"Automated Hovering"– A Concept for Improving Americans' Health
Automated Hovering in Health Care – Watching over the 5000 Hours
David Asch, MD, et al, title of article in New England Journal of Medicine, July 5, 2012
It requires a very unusual mind to undertake the analysis of the obvious.
Alfred North Whitehead (1861-1947). Science and the Modern World
July 10, 2012 - There’s a new concept in health reform. It’s called “automated hovering.” It’s basically about changing health care culture by changing the way people behave outside the reach of the health professions.
Too many things detrimental to health, the concept goes, are explained by individual patient behaviors, not by what doctors or nurses do
“Indeed,” say the authors from the University of Pennsylvania, “even patients with chronic illness might spend only a few hours a year with a doctor or a nurse, but they spend 5000 waking hours each year engaged in everything else, including deciding whether to take prescribed medications or follow other medical advice, deciding what to eat and drink and whether to smoke, and making other choices about activities that profoundly affects their health.”
So much for the obvious – that what patients do to/for themselves may be more important than what the health professions do to/for them.
How do the authors propose to "automatically hover" over how people behave?

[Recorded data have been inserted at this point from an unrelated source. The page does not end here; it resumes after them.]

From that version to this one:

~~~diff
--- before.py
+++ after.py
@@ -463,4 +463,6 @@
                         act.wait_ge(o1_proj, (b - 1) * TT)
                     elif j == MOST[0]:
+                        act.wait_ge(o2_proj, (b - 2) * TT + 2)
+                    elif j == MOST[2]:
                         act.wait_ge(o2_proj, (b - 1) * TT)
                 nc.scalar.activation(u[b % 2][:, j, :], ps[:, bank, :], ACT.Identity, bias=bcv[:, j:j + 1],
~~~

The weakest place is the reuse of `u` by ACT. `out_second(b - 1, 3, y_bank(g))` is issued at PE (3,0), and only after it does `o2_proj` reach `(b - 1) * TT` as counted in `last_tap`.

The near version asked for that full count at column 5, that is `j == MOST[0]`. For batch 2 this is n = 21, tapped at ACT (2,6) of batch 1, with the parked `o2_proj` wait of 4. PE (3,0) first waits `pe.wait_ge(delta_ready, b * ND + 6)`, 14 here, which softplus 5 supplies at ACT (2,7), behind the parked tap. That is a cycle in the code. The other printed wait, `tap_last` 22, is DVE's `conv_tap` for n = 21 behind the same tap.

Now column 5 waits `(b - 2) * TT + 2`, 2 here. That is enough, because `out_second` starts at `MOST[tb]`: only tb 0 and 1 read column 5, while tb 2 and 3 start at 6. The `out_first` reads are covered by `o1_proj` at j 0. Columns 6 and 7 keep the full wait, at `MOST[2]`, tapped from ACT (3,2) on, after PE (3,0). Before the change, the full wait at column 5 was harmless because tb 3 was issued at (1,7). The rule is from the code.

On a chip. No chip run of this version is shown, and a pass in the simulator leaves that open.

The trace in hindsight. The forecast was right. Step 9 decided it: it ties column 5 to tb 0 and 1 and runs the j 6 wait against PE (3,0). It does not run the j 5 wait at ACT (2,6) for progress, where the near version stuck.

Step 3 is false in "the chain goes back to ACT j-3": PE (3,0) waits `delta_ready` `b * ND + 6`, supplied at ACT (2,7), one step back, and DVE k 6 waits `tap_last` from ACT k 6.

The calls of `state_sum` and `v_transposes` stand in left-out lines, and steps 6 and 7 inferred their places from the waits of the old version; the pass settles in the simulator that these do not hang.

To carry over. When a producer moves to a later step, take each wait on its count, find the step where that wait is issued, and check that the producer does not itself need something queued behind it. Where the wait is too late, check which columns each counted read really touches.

· Pay doctors to be accountable for health outcomes, for example, by preventing readmissions and bundling payments around the goals of care rather than encounters.
(My comment: This strikes me as a weak argument. It may influence how doctors behave, but not how patients behave.
· More deeply understand behavioral economics and why people do not change even though they want better health and know how to achieve it
(My comment: This too sounds weak to me. Isn’t this what the system has been doing for years?)
· Deploy and expand the reach of sophisticated and simple technologies – cell phones, wireless devices and the Internet- to help experts connect to people during their everyday lives
( My comment: This has been going on for 20 years; 70% of people now have home computers, and 80% of them use the Internet to search for health information.
The authors are honest enough about the pitfalls of hovering – too much hovering may erode patients’ sense of personal responsibility; too much hovering may be too intrusive and paternatalistic; too much hovering may results in our do-gooders being seen as “self-defeating nags.”
I question whether "automated hovering" is the right way to improve the health of Americans.
"Hover," According to my dictionary, means: 1) to float in the air without moving from the same spot; 2) flying in one spot by rapidly beating the wings; 3) to wait near someone or something in expecting something to happen; 4) to be in an unstable condition; and 5) to stay about the same level, changing only slightly.
I do not find these definitions helpful.
Maybe, "automated brothering," as in Big Brother is watching you, or "automated mothering, " as practiced in Nanny states, would be more appropriate than "automated hovering."
Beyond all these considerations, we should realize that Americans now feel free to do what they want to do, to do what feels good, to follow what their peers do, to keep on doing it until they feel bad, and to dislike being told what not to do. It's irrational, and it may not be good for your health. But that's human nature for you.
Tweet: A new approach, “automated hovering,” designed to improve health is evolving to help people become healthy while away from doctors.